## Data provided
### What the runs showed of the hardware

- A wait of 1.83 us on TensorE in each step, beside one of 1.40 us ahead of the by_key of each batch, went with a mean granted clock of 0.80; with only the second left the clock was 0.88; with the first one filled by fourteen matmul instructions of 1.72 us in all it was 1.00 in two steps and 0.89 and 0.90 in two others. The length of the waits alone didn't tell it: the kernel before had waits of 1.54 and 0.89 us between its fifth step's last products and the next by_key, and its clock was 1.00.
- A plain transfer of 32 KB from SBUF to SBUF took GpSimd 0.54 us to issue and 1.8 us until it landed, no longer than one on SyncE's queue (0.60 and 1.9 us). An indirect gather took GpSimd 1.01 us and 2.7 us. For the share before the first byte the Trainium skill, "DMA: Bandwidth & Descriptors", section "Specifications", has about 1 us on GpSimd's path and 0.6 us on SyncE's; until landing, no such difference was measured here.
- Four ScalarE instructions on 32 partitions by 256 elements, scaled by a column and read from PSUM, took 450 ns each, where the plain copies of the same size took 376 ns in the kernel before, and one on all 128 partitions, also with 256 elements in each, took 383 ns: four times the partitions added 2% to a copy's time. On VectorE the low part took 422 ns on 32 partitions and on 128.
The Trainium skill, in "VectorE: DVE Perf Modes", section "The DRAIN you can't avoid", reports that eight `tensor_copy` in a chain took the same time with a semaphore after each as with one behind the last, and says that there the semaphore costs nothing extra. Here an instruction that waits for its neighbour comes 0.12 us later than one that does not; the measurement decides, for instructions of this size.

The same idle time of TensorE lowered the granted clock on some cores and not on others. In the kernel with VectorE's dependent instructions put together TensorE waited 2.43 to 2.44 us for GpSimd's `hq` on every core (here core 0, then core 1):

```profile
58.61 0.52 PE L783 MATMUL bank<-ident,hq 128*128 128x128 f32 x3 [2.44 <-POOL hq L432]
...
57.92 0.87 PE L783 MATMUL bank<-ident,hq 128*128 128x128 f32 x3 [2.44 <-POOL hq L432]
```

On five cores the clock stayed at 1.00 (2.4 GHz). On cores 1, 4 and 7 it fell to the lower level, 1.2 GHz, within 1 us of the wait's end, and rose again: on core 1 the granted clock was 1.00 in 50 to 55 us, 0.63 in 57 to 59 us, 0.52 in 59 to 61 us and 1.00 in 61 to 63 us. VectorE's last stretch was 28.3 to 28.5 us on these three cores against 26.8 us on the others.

## What you need to do
Your task is to reproduce the whole listing exactly.

## Response area
### What the runs showed of the hardware

- A wait of 1.83 us on TensorE in each step, beside one of 1.40 us ahead of the by_key of each batch, went with a mean granted clock of 0.80; with only the second left the clock was 0.88; with the first one filled by fourteen matmul instructions of 1.72 us in all it was 1.00 in two steps and 0.89 and 0.90 in two others. The length of the waits alone didn't tell it: the kernel before had waits of 1.54 and 0.89 us between its fifth step's last products and the next by_key, and its clock was 1.00.
- A plain transfer of 32 KB from SBUF to SBUF took GpSimd 0.54 us to issue and 1.8 us until it landed, no longer than one on SyncE's queue (0.60 and 1.9 us). An indirect gather took GpSimd 1.01 us and 2.7 us. For the share before the first byte the Trainium skill, "DMA: Bandwidth & Descriptors", section "Specifications", has about 1 us on GpSimd's path and 0.6 us on SyncE's; until landing, no such difference was measured here.
- Four ScalarE instructions on 32 partitions by 256 elements, scaled by a column and read from PSUM, took 450 ns each, where the plain copies of the same size took 376 ns in the kernel before, and one on all 128 partitions, also with 256 elements in each, took 383 ns: four times the partitions added 2% to a copy's time. On VectorE the low part took 422 ns on 32 partitions and on 128.
The Trainium skill, in "VectorE: DVE Perf Modes", section "The DRAIN you can't avoid", reports that eight `tensor_copy` in a chain took the same time with a semaphore after each as with one behind the last, and says that there the semaphore costs nothing extra. Here an instruction that waits for its neighbour comes 0.12 us later than one that does not; the measurement decides, for instructions of this size.

The same idle time of TensorE lowered the granted clock on some cores and not on others. In the kernel with VectorE's dependent instructions put together TensorE waited 2.43 to 2.44 us for GpSimd's `hq` on every core (here core 0, then core 1):

```profile
58.61 0.52 PE L783 MATMUL bank<-ident,hq 128*128 128x128 f32 x3 [2.44 <-POOL hq L432]
...
57.92 0.87 PE L783 MATMUL bank<-ident,hq 128*128 128x128 f32 x3 [2.44 <-POOL hq L432]
```

On five cores the clock stayed at 1.00 (2.4 GHz). On cores 1, 4 and 7 it fell to the lower level, 1.2 GHz, within 1 us of the wait's end, and rose again: on core 1 the granted clock was 1.00 in 50 to 55 us, 0.63 in 57 to 59 us, 0.52 in 59 to 61 us and 1.00 in 61 to 63 us. VectorE's last stretch was 28.3 to 28.5 us on these three cores against 26.8 us on the others.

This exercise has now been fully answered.